Many of those in Australia on temporary visas such as work visas would have left Australia and returned to their home countries as a consequence of losing their jobs and as our economy expands in 2021 not all Australians will be able to fill these jobs.
The nature of the Australian economy is going to be different. I don’t think that Australia will ever return to an economy of government subsidised mass production (the days of automobile assembly in Australia are well and truly gone) but at the same time I think that the government does foresee a need for an Australia that is more self-reliant in certain key areas. I can see occupations relating to life sciences, research and development, technology, manufacture of pharmaceuticals and medical related products, farm production and food technologists all receiving increased government funding and it would be nice to see start-ups in these areas perhaps enjoying tax breaks in other words governments picking winners and supporting them.
There are going to be massive government infrastructure projects that flow on to stimulate the economy and the scope and scale of these infrastructure projects will mean that certain skill sets will need to be imported from overseas.

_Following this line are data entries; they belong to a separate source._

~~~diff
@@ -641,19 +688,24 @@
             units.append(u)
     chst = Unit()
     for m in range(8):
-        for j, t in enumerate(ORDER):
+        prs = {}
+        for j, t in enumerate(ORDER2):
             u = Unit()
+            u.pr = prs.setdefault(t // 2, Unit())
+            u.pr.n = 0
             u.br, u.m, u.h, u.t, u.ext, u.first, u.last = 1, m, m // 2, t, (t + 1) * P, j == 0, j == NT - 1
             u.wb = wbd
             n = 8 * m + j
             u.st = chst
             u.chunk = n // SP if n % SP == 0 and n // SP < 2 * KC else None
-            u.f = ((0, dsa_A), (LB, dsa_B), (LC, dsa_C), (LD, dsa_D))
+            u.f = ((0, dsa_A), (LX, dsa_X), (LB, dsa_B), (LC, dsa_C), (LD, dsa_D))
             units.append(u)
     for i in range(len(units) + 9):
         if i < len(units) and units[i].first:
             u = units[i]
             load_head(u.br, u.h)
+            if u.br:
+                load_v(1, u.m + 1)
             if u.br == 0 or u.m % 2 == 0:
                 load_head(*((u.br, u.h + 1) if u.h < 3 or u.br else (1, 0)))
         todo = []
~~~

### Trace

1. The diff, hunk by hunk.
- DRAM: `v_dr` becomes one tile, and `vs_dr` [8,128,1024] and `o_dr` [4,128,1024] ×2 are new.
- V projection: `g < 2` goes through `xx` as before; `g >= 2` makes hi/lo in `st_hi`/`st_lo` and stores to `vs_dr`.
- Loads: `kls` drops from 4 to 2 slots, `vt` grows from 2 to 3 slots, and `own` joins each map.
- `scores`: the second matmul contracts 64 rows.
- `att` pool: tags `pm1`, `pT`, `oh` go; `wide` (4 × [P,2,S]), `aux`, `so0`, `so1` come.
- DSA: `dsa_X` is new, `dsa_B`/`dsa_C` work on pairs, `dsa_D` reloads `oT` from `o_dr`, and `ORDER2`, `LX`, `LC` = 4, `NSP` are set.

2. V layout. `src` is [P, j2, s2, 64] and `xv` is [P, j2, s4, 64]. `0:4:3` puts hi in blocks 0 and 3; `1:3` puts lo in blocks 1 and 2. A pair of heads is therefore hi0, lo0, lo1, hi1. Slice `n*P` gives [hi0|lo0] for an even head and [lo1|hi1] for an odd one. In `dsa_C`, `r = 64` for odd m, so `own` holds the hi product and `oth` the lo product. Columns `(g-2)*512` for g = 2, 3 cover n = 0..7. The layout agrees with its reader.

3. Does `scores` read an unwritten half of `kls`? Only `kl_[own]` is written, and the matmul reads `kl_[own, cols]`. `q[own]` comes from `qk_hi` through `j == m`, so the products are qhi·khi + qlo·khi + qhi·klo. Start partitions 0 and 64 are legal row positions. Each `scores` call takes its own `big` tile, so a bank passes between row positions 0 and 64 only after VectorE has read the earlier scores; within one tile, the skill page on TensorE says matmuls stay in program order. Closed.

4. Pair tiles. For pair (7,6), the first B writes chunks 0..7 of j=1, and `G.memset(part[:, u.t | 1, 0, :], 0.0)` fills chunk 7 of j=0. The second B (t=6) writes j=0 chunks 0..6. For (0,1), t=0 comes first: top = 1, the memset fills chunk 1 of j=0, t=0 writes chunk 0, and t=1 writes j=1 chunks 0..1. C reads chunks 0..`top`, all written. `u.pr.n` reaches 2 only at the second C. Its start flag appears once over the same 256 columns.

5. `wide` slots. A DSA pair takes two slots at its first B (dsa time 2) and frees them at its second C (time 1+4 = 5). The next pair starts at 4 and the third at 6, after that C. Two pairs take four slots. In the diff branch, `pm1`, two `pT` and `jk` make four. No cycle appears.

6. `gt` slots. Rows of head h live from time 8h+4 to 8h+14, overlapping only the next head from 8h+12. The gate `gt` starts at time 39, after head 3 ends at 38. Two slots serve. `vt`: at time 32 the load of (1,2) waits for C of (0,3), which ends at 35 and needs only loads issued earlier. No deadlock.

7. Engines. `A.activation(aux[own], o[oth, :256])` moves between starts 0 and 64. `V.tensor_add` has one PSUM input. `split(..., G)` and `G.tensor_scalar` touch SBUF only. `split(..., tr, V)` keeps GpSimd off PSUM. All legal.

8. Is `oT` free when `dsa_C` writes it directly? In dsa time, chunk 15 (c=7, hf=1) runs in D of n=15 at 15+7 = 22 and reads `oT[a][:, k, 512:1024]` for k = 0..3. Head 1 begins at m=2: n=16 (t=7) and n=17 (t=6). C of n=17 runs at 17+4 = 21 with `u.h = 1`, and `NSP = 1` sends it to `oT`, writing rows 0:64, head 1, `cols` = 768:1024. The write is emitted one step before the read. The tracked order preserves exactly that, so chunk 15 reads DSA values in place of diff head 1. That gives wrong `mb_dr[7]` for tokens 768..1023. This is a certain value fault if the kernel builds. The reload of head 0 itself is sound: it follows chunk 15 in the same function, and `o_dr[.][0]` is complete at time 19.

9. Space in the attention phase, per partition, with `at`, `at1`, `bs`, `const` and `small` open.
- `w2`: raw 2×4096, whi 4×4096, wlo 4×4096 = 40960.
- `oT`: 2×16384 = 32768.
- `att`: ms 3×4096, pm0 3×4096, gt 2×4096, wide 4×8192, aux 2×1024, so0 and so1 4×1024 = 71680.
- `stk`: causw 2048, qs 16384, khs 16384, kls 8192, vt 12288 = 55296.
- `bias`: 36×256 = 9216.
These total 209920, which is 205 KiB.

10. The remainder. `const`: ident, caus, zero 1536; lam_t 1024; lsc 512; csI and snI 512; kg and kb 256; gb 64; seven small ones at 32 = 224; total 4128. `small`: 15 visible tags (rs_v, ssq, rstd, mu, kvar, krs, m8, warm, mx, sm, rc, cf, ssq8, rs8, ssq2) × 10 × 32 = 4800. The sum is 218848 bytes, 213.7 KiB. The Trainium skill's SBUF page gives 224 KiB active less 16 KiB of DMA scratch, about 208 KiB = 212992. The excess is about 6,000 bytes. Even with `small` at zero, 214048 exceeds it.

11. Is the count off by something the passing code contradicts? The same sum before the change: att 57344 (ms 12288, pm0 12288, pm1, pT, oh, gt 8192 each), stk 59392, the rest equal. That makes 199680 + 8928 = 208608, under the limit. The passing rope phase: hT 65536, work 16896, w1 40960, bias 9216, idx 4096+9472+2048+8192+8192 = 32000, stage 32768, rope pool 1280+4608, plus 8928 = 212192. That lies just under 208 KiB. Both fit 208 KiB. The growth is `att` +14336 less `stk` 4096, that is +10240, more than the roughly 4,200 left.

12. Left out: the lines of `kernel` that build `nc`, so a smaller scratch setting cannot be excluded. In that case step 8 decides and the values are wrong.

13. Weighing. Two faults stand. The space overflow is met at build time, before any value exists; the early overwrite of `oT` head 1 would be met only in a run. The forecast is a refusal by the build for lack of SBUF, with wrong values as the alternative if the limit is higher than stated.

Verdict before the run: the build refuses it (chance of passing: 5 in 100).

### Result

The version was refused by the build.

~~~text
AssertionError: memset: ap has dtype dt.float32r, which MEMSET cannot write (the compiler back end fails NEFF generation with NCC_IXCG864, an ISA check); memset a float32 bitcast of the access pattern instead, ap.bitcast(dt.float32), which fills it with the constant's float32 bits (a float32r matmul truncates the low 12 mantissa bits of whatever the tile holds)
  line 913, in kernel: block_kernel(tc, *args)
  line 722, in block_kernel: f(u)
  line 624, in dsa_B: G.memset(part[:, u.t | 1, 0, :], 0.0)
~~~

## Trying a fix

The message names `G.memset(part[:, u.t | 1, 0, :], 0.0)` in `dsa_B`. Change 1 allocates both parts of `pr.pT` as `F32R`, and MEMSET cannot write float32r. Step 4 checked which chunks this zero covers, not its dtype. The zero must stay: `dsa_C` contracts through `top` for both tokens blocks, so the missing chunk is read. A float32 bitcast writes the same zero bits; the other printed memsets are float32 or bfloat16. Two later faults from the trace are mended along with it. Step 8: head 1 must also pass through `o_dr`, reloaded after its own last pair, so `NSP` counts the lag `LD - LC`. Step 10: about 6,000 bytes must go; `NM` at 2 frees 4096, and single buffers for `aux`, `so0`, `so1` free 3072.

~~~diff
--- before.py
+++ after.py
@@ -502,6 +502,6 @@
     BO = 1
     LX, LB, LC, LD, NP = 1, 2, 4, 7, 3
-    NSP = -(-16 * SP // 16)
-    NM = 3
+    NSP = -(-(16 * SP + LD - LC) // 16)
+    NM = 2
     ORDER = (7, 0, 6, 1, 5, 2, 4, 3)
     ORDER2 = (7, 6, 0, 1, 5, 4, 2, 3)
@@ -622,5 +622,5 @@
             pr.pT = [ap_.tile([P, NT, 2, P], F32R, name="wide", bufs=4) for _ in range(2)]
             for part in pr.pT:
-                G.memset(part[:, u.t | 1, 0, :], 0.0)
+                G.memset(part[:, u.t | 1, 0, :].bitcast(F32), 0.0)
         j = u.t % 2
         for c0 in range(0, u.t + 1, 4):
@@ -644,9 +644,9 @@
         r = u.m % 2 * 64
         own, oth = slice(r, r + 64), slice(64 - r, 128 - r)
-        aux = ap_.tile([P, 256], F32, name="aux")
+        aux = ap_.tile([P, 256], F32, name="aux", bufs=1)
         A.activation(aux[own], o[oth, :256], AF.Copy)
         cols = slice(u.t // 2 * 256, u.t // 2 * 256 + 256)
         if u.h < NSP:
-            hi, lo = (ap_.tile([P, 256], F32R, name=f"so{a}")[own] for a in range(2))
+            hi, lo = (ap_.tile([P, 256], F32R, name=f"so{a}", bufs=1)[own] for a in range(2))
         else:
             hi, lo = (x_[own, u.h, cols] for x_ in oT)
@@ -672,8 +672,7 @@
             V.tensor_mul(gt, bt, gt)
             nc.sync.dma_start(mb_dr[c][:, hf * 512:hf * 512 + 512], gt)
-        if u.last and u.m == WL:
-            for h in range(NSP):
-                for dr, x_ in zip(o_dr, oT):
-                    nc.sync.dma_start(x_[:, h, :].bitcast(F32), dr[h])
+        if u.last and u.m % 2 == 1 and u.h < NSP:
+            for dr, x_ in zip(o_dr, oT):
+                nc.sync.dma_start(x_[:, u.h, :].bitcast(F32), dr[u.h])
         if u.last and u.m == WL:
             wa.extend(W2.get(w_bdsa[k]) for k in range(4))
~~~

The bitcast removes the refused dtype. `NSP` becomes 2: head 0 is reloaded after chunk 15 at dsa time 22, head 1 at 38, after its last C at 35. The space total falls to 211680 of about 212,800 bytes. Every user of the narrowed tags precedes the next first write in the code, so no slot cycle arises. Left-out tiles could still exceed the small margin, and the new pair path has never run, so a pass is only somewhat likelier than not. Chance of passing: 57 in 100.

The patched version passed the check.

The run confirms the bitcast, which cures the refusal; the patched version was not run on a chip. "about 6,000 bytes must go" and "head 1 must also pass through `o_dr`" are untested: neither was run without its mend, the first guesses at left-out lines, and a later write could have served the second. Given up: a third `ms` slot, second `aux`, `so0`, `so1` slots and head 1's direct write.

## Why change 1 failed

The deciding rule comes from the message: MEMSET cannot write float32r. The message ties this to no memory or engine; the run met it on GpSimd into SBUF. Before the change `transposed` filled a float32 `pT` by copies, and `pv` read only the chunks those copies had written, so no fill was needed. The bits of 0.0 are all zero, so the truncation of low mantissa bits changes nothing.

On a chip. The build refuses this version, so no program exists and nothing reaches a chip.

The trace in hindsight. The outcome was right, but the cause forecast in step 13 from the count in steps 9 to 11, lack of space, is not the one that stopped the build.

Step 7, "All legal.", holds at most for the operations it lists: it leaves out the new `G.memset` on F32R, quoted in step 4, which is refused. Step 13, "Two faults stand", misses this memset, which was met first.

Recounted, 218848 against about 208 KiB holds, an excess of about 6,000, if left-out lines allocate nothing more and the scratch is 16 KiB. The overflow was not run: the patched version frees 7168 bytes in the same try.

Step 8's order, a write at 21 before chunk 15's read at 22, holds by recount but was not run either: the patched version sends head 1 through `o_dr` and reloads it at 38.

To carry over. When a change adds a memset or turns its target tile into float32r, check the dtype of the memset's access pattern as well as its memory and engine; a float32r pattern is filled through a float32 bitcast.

As to when economic activity picks up in Australia very much depends upon whether you adopt a managed return to work along the lines that schools reopen end of April, work constraints relaxed in May and certain community activities resume fully in September. This model accepts that you will have some covid 19 flare-ups and as a consequence a higher mortality rate but the cost to the economy is substantially less than the alternative model of eradicating the virus entirely which seems to be New Zealand’s model.
New Zealand’s model seems to be eradication of the virus entirely, presumably once a vaccine has been developed and adopting a closed border approach and severe restrictions on the type of economic activity until such time as the virus is eradicated. The number of lives saved is much higher but the economic consequences more dire.
We also have a federation of states in Australia and whilst there are certain decisions that are in the domain of the federal government such as the opening of national borders our state premiers do have a large role to play in the type of economic and social activity permitted in each state and as different states in Australia have different rates of infection we may see some states with lower rates of infection adopting a more rapid return to normal economic activity sooner than others.
My crystal ball wasn’t that effective during the global financial crisis and I don’t know how effective is going to be through the Covid 19 crisis (perhaps it would have been more reliable if made in Australia) but I am of the opinion that if you don’t foresee things getting better in your home country and you do intend to immigrate to Australia you need to pursue a strategy that will ultimately secure permanent residence in this country.
General skilled migration visas still represent a very useful immigration strategy and because of the lead in time before you can apply for state sponsorship is in the region of six – eight months and because the economy in Australia is forecast to rebound in a v shaped way (sharp brief drop but sharp expansion) I believe you need to undertake the foundation phases now so that when the economy does rebound next year you will be in a better position to take advantage of the increased opportunities for state sponsorship.